● **Task directions**
Lines with the word "bnst" are the ones wanted. Copy each of them from the entries below.

● **Data listing**

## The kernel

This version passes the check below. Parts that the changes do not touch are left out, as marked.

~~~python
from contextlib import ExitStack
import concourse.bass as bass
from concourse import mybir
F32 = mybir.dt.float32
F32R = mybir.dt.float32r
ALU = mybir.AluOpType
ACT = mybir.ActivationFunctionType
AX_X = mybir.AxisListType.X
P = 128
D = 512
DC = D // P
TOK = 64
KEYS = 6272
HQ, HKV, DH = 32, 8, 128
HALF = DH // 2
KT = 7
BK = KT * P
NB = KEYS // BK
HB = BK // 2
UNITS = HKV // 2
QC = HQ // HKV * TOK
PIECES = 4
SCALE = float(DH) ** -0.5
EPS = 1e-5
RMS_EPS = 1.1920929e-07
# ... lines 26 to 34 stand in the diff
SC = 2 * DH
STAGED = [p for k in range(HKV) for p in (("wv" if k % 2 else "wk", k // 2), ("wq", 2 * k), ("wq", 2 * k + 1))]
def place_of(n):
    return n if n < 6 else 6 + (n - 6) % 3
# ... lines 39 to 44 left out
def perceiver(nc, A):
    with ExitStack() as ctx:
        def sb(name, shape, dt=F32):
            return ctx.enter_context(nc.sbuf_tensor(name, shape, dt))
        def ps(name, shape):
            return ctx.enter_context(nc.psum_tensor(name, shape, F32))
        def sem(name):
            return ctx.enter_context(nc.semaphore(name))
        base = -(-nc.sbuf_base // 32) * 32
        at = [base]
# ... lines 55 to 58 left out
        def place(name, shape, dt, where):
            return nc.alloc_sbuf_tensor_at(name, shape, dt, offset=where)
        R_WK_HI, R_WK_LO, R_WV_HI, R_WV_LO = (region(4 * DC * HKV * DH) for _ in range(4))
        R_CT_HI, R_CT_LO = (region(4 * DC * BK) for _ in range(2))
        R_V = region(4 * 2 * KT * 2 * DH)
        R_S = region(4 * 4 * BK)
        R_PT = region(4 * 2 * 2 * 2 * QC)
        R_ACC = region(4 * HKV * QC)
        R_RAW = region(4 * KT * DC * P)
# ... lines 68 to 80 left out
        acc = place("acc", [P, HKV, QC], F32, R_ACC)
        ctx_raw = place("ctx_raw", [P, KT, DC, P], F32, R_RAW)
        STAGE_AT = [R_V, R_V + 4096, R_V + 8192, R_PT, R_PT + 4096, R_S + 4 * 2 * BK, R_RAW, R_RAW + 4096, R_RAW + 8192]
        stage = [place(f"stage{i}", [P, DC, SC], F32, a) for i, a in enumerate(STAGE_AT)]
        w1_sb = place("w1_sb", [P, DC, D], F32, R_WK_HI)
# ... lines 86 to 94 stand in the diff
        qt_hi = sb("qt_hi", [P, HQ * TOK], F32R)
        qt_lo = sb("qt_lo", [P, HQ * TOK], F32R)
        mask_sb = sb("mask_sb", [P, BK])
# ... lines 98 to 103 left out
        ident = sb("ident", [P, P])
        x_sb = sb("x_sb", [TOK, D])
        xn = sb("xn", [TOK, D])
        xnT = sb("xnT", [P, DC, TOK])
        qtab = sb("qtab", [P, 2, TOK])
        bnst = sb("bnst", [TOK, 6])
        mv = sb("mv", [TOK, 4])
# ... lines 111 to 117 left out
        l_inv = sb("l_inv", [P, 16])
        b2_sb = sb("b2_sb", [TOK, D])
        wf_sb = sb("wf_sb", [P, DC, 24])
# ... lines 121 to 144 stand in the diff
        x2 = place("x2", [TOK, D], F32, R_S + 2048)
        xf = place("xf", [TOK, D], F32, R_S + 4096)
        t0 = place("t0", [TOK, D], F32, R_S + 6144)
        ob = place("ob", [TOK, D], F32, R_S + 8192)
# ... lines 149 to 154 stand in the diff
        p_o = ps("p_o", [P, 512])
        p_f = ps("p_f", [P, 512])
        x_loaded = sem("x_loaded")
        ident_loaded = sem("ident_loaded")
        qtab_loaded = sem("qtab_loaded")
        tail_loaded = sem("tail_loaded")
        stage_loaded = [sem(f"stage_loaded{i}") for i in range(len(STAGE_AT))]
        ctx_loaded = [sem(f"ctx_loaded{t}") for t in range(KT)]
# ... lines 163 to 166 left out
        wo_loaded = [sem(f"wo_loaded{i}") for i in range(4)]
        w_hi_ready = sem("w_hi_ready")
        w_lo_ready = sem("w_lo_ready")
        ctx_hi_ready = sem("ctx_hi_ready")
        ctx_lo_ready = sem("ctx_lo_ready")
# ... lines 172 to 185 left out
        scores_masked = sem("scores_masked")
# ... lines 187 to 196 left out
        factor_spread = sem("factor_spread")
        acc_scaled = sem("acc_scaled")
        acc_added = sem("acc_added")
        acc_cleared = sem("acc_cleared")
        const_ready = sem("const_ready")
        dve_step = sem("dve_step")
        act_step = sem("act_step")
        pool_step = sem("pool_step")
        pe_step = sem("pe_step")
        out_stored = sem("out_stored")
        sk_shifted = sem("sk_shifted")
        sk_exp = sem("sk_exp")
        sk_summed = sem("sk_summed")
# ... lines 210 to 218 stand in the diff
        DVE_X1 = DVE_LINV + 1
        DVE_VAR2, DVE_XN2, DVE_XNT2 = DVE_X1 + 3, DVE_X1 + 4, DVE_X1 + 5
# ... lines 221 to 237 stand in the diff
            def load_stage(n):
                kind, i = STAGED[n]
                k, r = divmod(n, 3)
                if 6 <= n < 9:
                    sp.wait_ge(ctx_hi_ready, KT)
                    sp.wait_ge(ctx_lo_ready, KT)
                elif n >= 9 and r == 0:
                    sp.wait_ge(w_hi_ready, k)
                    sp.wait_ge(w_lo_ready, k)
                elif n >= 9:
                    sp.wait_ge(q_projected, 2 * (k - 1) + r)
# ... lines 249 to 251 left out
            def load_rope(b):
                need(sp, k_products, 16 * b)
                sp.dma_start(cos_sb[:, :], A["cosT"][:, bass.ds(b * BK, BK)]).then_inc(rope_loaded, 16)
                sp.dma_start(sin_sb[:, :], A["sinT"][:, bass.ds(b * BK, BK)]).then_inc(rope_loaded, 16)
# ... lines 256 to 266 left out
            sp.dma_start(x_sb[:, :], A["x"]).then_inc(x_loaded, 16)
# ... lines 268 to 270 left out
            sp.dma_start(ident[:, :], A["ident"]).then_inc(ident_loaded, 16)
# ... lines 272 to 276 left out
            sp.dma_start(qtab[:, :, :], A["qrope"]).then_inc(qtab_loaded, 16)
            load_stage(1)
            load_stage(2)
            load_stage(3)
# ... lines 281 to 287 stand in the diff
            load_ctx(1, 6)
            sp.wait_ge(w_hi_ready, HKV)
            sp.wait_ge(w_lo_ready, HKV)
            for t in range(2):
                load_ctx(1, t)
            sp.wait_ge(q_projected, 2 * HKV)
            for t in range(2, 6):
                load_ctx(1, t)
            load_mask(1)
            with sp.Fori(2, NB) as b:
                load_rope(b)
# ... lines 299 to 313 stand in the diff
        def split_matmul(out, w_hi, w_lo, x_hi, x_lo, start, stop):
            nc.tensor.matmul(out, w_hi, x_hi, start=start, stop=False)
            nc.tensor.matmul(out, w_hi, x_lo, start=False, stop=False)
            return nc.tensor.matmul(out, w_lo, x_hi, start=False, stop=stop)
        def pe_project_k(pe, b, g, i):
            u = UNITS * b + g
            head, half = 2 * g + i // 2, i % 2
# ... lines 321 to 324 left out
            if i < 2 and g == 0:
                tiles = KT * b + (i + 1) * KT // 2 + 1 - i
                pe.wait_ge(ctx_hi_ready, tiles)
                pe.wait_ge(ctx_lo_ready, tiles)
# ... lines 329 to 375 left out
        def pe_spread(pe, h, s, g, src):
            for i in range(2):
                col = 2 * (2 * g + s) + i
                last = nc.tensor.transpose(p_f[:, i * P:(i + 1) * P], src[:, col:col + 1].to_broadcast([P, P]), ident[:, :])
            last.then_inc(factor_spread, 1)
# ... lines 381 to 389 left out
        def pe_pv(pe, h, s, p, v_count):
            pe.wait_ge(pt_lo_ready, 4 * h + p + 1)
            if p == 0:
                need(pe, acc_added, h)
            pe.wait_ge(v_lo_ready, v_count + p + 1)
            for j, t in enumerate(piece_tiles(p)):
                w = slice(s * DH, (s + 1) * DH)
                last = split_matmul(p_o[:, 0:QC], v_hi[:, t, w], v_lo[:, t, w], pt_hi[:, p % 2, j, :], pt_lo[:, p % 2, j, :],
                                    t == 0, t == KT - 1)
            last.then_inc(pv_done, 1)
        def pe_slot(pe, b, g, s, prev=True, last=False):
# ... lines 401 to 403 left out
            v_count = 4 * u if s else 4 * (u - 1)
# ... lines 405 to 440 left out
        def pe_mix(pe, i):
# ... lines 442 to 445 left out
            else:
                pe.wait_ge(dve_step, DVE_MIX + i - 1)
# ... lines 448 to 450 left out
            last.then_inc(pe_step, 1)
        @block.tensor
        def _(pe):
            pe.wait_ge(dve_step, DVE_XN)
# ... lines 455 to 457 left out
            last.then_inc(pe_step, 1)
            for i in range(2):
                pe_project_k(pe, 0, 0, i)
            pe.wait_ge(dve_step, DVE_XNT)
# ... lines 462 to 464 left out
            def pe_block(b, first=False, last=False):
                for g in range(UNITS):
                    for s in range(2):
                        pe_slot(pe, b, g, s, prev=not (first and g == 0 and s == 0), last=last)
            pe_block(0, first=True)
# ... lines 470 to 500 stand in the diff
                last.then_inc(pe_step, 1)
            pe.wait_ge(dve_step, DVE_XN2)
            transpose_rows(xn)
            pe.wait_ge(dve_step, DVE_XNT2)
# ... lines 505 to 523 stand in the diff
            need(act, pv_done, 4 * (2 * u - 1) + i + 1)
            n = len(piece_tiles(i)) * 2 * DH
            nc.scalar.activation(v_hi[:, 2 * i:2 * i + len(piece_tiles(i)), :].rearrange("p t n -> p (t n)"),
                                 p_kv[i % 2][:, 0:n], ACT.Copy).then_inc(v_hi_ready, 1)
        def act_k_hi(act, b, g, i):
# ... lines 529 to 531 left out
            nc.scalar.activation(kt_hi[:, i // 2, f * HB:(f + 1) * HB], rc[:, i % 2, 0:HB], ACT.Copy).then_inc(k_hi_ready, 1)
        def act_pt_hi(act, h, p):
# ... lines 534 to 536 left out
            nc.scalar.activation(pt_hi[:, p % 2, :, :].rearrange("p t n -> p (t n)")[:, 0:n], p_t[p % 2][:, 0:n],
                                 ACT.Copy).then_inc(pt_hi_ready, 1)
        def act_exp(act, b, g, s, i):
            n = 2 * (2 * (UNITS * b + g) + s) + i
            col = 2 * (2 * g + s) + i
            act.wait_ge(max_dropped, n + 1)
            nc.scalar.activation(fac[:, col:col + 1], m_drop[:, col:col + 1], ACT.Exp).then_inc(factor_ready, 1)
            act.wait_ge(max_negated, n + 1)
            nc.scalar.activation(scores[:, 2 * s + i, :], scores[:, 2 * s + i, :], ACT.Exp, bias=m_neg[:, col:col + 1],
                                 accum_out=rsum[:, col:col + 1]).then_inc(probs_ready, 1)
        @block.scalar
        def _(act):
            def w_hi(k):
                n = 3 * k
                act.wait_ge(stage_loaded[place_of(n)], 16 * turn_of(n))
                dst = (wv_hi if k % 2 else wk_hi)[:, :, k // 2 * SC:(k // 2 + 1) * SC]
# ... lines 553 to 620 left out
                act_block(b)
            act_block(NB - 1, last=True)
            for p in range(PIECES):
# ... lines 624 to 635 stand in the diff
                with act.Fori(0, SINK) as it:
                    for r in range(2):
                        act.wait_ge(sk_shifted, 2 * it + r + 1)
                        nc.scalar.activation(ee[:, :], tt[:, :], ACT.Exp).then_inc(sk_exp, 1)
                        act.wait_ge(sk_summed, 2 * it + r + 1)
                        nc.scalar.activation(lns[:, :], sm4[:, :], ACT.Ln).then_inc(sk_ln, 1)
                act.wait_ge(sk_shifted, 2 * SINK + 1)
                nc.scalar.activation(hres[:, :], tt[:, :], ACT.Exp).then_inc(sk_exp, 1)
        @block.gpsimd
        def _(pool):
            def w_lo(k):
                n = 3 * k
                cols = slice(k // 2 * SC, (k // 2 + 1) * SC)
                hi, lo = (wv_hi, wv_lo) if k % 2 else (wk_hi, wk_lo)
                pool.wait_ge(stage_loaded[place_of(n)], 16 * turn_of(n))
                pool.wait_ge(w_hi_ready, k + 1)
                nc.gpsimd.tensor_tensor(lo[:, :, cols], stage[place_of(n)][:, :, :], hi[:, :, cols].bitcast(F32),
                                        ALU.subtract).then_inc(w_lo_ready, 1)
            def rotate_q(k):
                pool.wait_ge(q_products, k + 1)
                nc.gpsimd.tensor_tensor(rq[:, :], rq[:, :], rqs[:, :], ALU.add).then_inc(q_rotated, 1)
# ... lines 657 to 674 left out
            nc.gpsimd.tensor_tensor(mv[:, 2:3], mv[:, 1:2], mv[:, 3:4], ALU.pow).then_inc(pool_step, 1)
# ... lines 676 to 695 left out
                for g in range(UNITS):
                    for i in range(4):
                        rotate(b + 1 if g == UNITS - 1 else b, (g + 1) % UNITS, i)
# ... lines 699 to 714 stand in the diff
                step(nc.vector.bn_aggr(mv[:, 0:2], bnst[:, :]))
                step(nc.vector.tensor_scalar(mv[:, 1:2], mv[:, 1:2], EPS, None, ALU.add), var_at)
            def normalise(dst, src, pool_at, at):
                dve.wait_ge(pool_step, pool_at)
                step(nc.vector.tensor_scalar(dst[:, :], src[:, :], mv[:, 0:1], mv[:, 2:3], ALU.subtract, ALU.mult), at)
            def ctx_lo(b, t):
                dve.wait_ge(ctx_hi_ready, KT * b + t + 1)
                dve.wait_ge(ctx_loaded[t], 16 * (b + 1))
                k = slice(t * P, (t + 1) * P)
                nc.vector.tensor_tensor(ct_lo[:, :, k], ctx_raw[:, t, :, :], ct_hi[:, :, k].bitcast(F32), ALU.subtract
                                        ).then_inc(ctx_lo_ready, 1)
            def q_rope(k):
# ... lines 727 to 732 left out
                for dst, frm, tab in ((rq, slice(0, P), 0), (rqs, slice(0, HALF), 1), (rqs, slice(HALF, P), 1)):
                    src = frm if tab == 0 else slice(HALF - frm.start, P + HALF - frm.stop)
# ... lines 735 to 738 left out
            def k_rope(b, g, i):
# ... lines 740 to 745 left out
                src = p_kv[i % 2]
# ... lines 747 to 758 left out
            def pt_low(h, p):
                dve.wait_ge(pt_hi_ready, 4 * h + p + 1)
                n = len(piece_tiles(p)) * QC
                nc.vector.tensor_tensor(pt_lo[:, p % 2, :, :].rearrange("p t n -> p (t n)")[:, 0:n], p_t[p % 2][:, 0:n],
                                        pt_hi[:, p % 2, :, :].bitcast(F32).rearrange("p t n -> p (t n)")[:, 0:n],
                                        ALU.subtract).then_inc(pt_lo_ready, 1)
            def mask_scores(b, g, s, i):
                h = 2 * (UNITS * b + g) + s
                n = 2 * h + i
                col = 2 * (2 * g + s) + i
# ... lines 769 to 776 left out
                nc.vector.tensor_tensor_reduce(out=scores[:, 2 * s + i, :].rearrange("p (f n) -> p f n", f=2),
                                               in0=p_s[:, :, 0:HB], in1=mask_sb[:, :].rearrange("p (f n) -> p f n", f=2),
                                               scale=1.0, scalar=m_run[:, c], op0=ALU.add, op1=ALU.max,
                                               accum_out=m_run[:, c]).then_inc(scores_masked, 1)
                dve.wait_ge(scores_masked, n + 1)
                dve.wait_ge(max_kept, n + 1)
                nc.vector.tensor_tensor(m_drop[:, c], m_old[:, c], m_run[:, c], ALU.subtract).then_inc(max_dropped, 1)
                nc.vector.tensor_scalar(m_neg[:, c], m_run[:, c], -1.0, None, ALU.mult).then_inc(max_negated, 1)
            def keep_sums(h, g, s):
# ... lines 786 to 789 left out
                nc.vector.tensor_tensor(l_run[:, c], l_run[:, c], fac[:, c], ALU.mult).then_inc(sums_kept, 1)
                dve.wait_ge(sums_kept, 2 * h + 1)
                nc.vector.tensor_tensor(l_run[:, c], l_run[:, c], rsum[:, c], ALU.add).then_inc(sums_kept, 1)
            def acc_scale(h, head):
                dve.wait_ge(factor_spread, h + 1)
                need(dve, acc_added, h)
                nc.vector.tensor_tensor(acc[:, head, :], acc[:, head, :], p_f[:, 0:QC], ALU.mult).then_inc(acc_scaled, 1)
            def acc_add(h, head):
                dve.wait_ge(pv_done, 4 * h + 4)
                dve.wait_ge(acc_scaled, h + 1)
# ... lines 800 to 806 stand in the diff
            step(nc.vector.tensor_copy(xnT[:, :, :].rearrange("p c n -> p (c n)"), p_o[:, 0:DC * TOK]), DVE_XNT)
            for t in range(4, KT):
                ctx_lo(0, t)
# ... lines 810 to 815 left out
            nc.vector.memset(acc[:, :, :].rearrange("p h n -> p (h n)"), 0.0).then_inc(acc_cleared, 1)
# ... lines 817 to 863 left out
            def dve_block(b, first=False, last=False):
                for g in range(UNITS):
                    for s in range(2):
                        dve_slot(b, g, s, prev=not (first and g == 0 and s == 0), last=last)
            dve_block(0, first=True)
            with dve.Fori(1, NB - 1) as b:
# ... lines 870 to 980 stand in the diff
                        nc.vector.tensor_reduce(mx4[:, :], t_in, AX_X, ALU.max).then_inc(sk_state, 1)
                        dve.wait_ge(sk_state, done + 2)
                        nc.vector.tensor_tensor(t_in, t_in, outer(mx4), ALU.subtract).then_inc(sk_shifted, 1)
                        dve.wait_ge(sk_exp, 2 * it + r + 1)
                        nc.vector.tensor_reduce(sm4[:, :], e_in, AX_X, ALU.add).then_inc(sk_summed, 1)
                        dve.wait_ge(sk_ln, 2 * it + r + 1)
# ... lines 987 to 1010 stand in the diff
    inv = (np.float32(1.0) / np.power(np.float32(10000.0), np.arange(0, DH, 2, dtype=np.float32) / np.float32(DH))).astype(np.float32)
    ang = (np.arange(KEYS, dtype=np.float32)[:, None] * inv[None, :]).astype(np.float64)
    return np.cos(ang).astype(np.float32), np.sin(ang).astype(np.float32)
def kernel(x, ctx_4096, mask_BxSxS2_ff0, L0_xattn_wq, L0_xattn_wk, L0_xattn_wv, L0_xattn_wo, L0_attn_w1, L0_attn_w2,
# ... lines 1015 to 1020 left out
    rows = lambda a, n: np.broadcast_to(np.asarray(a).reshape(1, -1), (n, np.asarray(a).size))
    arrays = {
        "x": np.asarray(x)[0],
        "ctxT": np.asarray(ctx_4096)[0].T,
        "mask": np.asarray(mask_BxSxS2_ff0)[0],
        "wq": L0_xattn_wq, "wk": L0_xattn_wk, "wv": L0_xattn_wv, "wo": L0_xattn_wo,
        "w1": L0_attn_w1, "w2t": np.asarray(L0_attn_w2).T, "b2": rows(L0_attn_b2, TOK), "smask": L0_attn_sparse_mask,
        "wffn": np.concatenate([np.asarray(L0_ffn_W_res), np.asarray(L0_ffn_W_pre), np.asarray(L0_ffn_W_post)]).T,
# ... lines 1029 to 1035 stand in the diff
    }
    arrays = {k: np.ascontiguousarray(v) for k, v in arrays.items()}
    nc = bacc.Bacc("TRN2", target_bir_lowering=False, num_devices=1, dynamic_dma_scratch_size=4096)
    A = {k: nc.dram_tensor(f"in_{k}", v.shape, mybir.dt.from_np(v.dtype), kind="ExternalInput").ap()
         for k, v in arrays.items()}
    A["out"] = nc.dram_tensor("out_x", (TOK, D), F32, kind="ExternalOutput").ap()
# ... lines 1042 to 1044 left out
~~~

--

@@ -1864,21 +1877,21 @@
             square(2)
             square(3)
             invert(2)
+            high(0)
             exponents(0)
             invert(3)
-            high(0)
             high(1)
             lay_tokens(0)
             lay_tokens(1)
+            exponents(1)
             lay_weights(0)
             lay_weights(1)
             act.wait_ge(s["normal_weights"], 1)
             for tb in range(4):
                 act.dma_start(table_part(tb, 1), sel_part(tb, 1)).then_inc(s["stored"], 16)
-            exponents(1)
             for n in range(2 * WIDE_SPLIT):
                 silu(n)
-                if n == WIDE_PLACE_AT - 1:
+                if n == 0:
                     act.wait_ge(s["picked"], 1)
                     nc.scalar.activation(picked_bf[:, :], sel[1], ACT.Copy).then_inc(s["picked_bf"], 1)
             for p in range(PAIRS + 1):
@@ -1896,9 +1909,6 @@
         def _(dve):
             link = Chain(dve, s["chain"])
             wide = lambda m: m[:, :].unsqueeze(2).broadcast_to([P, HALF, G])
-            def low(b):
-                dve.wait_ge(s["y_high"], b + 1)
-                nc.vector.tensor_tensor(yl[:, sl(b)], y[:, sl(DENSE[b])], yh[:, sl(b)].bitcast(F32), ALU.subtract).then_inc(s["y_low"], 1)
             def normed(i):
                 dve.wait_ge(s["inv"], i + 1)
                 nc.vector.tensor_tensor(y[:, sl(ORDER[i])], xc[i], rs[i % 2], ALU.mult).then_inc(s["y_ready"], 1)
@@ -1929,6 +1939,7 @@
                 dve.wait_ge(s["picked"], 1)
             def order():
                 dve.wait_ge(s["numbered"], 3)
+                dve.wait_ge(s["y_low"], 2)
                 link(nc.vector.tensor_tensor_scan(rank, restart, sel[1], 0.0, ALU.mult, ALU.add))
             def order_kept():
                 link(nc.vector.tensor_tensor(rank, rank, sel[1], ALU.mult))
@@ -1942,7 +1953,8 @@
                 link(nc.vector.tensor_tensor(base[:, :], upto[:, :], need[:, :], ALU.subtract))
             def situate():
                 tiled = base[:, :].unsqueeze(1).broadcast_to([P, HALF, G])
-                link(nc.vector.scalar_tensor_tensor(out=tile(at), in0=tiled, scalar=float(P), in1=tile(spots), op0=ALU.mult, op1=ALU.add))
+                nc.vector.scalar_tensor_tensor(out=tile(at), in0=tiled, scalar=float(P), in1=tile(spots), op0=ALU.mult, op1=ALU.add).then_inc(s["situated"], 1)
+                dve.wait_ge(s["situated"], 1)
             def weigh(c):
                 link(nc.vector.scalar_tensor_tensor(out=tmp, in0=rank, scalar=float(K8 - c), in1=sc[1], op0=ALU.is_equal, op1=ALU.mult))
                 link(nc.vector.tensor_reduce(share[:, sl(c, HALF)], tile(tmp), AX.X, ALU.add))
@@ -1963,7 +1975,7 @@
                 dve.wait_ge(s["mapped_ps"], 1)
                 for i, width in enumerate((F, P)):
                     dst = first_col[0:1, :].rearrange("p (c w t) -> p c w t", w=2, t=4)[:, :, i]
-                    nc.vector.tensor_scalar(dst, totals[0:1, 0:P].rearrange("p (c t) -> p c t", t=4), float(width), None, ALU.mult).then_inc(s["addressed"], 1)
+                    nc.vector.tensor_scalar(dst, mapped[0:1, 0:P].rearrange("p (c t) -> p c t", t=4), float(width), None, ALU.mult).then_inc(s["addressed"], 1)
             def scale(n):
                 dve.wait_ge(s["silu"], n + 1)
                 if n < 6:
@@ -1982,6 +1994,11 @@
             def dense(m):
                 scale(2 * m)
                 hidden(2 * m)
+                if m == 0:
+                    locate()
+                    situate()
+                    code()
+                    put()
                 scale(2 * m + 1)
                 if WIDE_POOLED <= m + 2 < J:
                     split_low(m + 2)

● **Response below**
        bnst = sb("bnst", [TOK, 6])
                step(nc.vector.bn_aggr(mv[:, 0:2], bnst[:, :]))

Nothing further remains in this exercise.